§ TASK GOAL: Report each line of the records below that uses the word "called".

§ RECORDS TO USE:
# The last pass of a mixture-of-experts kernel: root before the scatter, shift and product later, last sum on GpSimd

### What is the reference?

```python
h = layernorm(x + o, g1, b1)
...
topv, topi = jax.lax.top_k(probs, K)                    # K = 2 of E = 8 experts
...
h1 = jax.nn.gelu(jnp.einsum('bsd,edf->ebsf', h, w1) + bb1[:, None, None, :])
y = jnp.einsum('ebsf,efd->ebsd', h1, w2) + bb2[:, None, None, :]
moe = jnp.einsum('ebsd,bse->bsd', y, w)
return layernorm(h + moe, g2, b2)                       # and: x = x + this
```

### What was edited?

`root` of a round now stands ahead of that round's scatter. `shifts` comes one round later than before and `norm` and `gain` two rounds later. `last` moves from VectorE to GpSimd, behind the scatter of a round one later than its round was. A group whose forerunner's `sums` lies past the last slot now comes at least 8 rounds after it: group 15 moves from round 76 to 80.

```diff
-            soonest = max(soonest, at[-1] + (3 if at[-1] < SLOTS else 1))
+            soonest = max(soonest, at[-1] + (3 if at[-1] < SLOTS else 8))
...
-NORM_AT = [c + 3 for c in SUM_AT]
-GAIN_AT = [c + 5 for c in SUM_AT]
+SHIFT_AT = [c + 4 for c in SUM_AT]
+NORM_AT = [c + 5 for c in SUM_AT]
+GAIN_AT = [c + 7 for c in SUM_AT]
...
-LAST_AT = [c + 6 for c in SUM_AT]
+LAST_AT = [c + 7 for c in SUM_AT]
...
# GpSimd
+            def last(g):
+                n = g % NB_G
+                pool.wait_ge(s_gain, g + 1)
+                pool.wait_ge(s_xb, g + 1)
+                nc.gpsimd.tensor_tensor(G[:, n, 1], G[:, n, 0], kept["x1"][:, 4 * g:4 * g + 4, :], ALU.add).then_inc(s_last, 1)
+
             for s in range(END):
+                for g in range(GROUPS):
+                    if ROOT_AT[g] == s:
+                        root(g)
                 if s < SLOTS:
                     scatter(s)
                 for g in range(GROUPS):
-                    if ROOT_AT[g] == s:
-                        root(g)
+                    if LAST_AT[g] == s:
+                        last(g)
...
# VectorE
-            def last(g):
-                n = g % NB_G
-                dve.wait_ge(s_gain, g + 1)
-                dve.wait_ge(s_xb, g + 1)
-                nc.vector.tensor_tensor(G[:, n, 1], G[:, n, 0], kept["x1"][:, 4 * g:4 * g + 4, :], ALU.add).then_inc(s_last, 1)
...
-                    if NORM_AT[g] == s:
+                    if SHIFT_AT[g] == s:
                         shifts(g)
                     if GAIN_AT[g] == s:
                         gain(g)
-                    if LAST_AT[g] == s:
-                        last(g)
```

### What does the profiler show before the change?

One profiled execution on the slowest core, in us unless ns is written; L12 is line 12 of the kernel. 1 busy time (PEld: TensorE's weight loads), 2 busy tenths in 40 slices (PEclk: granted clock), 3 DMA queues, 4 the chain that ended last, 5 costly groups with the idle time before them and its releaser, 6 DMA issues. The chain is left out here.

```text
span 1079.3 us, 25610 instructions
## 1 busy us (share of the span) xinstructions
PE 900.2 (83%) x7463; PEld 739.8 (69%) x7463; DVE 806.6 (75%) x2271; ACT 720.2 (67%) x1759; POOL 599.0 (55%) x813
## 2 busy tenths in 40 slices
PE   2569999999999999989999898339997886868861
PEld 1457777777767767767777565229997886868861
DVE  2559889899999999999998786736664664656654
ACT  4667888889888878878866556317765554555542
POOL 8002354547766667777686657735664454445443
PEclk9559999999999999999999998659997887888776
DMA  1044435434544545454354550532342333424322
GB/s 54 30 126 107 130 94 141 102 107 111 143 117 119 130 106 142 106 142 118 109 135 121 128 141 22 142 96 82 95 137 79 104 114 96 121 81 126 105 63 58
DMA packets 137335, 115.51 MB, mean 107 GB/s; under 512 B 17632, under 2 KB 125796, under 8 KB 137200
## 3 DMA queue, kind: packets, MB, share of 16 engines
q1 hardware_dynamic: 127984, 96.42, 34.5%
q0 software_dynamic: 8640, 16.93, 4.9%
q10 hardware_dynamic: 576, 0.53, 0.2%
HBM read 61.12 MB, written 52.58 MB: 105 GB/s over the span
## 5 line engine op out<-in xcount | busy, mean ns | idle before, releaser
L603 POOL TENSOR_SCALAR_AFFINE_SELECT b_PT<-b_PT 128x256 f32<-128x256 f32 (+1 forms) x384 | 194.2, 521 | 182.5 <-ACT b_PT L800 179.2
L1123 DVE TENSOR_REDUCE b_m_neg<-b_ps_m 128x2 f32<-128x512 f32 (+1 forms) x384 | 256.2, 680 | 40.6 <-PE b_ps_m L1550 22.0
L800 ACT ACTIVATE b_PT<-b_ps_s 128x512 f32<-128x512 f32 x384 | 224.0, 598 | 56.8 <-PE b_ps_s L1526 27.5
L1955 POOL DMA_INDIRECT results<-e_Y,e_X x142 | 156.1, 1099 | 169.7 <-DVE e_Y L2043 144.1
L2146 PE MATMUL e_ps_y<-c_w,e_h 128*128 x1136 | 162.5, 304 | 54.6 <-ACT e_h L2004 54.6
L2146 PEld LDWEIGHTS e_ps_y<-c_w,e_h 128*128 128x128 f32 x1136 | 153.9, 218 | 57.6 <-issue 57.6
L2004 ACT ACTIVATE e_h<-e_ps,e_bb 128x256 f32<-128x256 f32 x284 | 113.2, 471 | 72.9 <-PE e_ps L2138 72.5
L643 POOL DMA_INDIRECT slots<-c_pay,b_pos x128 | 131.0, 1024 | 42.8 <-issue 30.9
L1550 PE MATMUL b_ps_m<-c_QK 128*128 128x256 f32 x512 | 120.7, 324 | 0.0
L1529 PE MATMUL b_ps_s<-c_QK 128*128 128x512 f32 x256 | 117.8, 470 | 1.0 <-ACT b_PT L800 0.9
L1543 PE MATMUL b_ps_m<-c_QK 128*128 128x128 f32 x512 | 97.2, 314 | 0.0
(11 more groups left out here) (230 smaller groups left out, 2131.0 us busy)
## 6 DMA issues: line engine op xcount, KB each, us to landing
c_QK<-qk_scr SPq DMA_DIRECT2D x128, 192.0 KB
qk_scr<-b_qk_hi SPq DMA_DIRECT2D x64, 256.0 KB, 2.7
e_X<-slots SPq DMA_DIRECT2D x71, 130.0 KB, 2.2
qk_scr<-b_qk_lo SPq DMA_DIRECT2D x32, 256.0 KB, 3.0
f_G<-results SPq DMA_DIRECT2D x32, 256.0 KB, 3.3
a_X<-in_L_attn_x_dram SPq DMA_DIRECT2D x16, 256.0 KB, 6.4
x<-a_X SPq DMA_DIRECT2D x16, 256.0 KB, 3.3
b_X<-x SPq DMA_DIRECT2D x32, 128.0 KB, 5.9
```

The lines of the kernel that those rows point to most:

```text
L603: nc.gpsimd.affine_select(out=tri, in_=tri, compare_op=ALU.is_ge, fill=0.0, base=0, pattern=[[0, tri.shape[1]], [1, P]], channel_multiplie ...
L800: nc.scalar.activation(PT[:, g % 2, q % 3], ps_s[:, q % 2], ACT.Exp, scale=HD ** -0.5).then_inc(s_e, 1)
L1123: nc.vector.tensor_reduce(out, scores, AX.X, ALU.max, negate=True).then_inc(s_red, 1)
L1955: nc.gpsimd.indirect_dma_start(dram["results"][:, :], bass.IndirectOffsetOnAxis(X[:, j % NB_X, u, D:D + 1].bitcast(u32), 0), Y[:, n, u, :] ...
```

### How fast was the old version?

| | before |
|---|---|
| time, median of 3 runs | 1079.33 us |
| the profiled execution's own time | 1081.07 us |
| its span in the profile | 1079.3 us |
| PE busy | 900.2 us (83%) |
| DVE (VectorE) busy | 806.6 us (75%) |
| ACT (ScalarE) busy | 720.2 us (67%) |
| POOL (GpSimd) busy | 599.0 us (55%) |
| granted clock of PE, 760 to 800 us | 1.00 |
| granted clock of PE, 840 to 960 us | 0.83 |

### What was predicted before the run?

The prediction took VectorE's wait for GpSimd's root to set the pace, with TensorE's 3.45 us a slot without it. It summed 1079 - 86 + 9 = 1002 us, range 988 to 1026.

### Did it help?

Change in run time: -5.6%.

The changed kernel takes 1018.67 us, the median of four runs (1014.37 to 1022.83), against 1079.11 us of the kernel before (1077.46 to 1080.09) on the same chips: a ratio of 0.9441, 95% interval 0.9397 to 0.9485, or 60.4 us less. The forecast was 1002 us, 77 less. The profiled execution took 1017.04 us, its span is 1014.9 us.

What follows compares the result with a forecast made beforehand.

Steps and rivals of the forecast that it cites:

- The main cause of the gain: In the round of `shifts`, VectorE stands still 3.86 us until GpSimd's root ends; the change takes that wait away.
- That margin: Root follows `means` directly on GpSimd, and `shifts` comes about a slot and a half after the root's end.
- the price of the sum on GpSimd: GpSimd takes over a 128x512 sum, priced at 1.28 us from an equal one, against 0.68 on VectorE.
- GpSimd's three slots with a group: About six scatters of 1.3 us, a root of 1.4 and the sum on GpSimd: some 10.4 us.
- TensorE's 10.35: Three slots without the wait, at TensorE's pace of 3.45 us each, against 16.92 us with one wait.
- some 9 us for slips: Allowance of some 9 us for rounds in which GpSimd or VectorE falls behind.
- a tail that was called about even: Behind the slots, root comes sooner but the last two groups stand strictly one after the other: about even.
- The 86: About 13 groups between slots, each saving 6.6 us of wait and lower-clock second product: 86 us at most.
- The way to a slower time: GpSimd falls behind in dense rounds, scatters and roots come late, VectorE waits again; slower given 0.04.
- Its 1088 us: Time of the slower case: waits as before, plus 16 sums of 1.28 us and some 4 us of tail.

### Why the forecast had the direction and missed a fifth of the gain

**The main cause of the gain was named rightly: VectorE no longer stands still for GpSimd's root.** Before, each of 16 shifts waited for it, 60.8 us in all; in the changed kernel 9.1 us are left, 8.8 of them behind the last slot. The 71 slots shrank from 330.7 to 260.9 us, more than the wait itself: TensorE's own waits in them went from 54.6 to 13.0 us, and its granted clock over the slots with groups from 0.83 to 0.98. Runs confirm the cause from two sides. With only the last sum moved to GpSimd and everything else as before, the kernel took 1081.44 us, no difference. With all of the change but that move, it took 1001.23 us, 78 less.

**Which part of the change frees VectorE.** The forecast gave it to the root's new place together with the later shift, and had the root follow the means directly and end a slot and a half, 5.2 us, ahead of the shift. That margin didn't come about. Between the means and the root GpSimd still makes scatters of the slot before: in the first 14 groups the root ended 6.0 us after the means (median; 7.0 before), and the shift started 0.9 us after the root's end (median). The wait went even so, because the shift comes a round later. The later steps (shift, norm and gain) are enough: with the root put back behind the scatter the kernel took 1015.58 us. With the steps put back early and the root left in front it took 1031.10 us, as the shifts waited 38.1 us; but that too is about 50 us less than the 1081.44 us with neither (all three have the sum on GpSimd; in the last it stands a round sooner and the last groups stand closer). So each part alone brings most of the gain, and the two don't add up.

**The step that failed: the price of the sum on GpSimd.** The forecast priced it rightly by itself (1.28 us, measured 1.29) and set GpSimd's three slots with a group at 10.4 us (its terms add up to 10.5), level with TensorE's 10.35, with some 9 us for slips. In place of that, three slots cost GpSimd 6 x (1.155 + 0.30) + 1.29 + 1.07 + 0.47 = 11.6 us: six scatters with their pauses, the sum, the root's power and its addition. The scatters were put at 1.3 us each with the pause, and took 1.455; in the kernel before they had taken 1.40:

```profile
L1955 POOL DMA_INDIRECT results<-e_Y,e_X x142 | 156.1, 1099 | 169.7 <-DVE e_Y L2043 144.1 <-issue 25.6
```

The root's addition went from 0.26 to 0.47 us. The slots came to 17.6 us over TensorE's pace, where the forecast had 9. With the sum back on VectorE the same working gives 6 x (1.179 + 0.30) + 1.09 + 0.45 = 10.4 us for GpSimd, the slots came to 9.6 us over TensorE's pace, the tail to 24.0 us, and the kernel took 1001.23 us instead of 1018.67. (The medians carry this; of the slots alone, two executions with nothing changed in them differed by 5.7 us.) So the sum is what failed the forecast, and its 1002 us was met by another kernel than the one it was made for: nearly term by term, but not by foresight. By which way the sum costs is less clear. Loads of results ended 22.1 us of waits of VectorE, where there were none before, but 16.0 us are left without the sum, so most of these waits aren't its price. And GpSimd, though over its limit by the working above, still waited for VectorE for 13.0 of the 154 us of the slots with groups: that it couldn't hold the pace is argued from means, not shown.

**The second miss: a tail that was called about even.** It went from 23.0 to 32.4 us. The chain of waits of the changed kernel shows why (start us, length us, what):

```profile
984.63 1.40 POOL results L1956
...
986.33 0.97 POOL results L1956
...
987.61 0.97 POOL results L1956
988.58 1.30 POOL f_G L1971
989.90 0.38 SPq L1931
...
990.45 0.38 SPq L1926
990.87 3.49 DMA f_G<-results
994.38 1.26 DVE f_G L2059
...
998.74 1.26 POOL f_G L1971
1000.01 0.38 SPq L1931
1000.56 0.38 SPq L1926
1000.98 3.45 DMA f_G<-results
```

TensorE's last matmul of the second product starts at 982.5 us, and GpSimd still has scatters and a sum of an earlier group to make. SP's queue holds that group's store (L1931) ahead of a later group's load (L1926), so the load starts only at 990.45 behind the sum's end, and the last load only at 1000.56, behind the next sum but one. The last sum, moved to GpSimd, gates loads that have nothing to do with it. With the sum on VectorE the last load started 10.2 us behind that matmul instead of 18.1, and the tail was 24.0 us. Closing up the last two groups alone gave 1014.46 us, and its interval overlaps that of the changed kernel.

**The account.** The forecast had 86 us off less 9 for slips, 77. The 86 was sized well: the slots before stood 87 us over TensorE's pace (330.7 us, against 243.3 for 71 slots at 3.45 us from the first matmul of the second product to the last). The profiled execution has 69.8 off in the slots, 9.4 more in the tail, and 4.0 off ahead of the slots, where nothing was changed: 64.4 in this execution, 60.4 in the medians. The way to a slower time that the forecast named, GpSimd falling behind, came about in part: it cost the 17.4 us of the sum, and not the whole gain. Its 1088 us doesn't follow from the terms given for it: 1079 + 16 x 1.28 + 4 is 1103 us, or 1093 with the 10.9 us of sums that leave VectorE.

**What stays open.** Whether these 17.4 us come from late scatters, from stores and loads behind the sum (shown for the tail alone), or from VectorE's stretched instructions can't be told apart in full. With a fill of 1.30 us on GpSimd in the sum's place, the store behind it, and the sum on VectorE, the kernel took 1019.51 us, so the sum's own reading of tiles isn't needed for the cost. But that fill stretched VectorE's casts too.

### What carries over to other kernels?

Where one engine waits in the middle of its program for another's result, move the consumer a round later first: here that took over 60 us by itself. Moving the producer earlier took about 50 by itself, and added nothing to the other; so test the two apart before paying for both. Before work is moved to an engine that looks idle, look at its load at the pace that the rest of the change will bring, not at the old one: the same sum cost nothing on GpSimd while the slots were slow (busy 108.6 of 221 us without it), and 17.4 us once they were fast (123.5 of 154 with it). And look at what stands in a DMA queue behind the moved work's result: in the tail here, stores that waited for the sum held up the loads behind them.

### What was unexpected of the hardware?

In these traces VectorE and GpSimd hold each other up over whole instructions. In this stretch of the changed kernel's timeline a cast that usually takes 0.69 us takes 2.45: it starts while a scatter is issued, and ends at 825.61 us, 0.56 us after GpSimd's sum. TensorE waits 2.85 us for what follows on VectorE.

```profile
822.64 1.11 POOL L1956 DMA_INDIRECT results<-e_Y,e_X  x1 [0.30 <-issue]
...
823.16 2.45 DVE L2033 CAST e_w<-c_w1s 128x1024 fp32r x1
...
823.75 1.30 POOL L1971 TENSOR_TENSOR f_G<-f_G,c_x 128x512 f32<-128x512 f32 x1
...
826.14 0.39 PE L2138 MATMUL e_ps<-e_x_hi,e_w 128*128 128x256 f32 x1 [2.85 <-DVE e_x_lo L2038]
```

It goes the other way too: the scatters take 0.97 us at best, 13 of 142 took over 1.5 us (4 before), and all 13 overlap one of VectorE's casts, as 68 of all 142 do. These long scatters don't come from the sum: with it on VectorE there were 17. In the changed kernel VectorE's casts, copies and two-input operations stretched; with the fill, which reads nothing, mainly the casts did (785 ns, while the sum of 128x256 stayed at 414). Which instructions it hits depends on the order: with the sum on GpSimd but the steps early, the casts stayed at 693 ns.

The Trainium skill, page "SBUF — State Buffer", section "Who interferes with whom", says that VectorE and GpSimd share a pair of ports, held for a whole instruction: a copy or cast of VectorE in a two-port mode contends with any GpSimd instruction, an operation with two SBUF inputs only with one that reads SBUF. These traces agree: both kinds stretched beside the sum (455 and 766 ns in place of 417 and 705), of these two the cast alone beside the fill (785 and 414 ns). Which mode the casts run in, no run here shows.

§ EXERCISE OUTPUT:
- a tail that was called about even: Behind the slots, root comes sooner but the last two groups stand strictly one after the other: about even.
**The second miss: a tail that was called about even.** It went from 23.0 to 32.4 us. The chain of waits of the changed kernel shows why (start us, length us, what):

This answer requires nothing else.